Note: you are no longer recommended to use the pandoc()
function in knitr. Please try the rmarkdown package instead: http://rmarkdown.rstudio.com
The function pandoc()
in knitr (since version 1.2) was designed to
convert Markdown documents to other formats such as LaTeX/PDF, HTML and Word
(odt/docx). The main idea is to minimize the command-line call by wrapping
commands into a configuration file or embedded configurations. Normally we
call Pandoc via command line like this:
pandoc -s --mathjax --number-sections --bibliography=foo.bib \
-o output.html input.md
It is tedious to type the same command again and again. What pandoc()
does
is to execute the command like above in R via system()
, but read the
Pandoc arguments from a config file, so that we can write all arguments in
the file once, and simply call pandoc('input.md')
afterwards.
Please follow the instructions on the Pandoc website to install it.
Absolute beginners
If you have no experience using the command line, you can try this function
without any configurations. Write a Markdown file, say, foo.md
, and throw
it into pandoc()
:
library(knitr)
pandoc('foo.md', format='html') # HTML
pandoc('foo.md', format='latex') # LaTeX/PDF
pandoc('foo.md', format='docx') # MS Word
pandoc('foo.md', format='odt') # OpenDocument
But you often need some custom options like what we showed in the beginning. Now we explain how to pass such options to Pandoc.
A simple example
Suppose you want to convert Markdown to HTML with arguments in the first command line example, you can write a config file like this:
t: html
s:
mathjax:
number-sections:
bibliography: foo.bib
o: output.html
You can save it as foo.txt
and run
library(knitr)
pandoc('input.md', format='html', config='foo.txt')

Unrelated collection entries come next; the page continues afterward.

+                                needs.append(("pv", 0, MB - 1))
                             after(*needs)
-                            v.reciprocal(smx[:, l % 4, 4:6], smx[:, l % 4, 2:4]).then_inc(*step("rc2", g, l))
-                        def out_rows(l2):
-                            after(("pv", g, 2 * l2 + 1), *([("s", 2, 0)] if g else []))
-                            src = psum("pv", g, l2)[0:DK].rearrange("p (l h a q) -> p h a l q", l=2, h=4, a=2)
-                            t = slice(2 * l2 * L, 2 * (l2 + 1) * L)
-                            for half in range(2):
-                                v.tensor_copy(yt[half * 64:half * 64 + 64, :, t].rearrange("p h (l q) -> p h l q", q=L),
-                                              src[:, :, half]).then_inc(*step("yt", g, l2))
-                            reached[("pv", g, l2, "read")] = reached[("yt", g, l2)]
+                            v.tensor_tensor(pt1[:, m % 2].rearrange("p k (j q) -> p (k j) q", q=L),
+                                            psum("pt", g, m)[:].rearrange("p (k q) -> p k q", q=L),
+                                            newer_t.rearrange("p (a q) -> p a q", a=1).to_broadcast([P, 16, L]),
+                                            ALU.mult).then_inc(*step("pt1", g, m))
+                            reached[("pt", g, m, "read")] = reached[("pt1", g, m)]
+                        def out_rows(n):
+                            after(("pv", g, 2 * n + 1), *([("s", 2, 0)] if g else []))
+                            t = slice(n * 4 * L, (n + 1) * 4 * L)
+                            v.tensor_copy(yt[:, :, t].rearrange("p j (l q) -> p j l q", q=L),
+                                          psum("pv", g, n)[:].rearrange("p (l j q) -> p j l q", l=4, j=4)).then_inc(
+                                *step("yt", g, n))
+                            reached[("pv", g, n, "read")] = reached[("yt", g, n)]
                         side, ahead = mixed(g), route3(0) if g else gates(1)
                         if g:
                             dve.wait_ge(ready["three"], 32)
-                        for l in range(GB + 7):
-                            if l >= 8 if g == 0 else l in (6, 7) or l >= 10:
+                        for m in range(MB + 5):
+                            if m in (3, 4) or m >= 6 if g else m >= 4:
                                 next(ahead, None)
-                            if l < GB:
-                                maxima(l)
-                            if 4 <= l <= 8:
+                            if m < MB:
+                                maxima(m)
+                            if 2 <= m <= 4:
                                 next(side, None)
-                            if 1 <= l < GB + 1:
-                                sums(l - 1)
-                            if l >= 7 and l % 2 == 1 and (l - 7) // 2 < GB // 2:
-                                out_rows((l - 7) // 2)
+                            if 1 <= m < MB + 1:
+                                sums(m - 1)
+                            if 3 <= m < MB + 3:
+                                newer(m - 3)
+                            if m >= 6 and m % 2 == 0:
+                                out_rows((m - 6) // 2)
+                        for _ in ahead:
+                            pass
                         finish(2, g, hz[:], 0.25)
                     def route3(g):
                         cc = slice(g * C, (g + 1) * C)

Then knitr will parse this config file and turn it into pandoc
arguments. The empty options such as s
and mathjax
are turned to -s
and --mathjax
respectively, and those non-empty options like bibliography
and o
are converted to --bibliography=foo.bib
and -o output.html
respectively.
The config file
The config file is essentially a Debian Control File. Here are some rules:
- the option name and value are separated by
:
- an option can have a value of multiple lines but all the following lines have to be indented by white spaces
- blank lines are used to separate records (paragraphs)
The first rule is simple. For the second rule, consider bibliography
: when
there are multiple bibliography databases to be passed to Pandoc, we can
write the config file as
bibliography: paper1.bib
paper2.bib
paper3.bib
In this case, it is converted to --bibliography=paper1.bib --bibliography=paper2.bib --bibliography=paper3.bib
and passed to Pandoc.
For the third rule, it is useful when we define multiple output formats in
the config file; below is an example of two records for html
and latex
output:
t: html
s:
mathjax:
number-sections:
bibliography: foo.bib
o: output.html
t: latex
latex-engine: xelatex
s:
number-sections:
output: test.pdf
With this config file, we can call pandoc('input.md', format='latex', config='foo.txt')
and we will get a PDF file test.pdf
.
The name of the config file is obtained from getOption('config.pandoc')
by
default, which means you can set options(config.pandoc = 'path/to/your/config.file')
as a global option. If this option is not set,
the pandoc()
function will look for a file foo.pandoc
where foo
is the
base name of the input file, e.g. it looks for test.pandoc
if the input
file is test.md
. In other words, the config file has the same name as the
Markdown file except that it has a different extension.
Common options
Sometimes we want to share some a few common options across different output
formats. For instance, --number-sections
can be used for both PDF and HTML
output. The record that does not contain the t
tag is treated as common
options for all formats. Now we can rewrite the above config file as:
s:
number-sections:
t: html
mathjax:
bibliography: foo.bib
o: output.html
t: latex
latex-engine: xelatex
output: test.pdf
Note the s
and number-sections
are extracted to a separate record
without a t
tag.
Embedded configurations
We may want to make the Markdown file self-contained in the sense that the
configurations are embedded in it, so we do not need to rely on an external
config file. In this case, we can use a special comment <!--pandoc -->
in
the Markdown file.
<!--pandoc
t: html
s:
mathjax:
number-sections:
bibliography: foo.bib
o: output.html
-->
Now we can pass a single file to other people and they will be able to call
pandoc()
to convert it to the expected format.
If both the config file and embedded configurations are found, they will be combined as if they were from a single file.
Complete examples
See the example 084 (using an external config file) and 088 (using embedded configurations).